E. Group Reorganization Cases

A significant development under the new law which was promoted by the project study sponsored by the Ministry of Justice involves one reorganization proceeding of various entities collectively joined in an economic group. In order for such a proceeding to be initiated, a single judge and one trustee must retain jurisdiction over all of the proposed entities in a given economic group. Despite this requirement, the new law permits that a plan be submitted individually for each entity in the group or collectively by the entire group. If an individual plan is not consummated, only the one entity which submitted the defaulted plan will be liquidated, whereas a default under the collective plan will result in the liquidation of all of the members of the group.

F. Noniudicial Workouts

Another feature under the new law is the separate treatment of nonjudicial workouts. Generally, Argentine law has provided for nonjudicial workouts (“acuerdos preconcursales”) consisting of private agreements between a debtor and all or certain of its creditors. These provisions responded to the practice of implementing nonjudicial workouts through “clubes de bancos”, and permitted certain reasonable assurances for creditors, particularly in the event of subsequent liquidation.

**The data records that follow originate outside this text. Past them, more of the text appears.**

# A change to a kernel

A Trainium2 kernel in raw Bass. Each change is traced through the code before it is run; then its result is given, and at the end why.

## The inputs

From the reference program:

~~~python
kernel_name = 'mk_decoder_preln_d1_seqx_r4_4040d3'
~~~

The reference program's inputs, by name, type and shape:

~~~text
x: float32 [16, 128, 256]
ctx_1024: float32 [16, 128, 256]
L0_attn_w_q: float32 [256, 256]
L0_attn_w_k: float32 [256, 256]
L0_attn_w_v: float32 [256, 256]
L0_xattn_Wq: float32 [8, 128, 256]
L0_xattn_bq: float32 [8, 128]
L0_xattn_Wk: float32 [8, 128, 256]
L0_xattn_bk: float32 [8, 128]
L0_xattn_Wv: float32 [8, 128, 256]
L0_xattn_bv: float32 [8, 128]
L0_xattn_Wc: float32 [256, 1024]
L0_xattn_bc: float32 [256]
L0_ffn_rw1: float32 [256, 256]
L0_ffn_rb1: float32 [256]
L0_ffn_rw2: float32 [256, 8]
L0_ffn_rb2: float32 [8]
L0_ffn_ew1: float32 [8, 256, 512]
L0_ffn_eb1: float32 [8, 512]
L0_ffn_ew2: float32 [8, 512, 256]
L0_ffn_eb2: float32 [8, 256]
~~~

The current nonjudicial workout provisions under the new law implement a new procedure which is ironically judicial in nature. This procedure serves to legitimize a workout agreement by insuring that it contains certain basic provisions and by subjecting the parties to a brief proceeding. Under the new law, the workout agreement only binds the creditors which executed the agreement. Furthermore, once the agreement has been approved by the judge, it may not be collaterally attacked by preexisting or future creditors in the event that the debtor subsequently liquidates.

Significantly, the new law does not specify whether nonjudicial workouts which are not subjected to this procedure are valid and enforceable. For example, the validity of a partial or complete debt refinancing is unclear under these new provisions.

V. Liquidations (“Ouiebras”)

A. Generality

Unlike the numerous changes in the reorganization article, the new law provides fewer novel provisions with regard to liquidations. The liquidation article will therefore be summarized with brevity.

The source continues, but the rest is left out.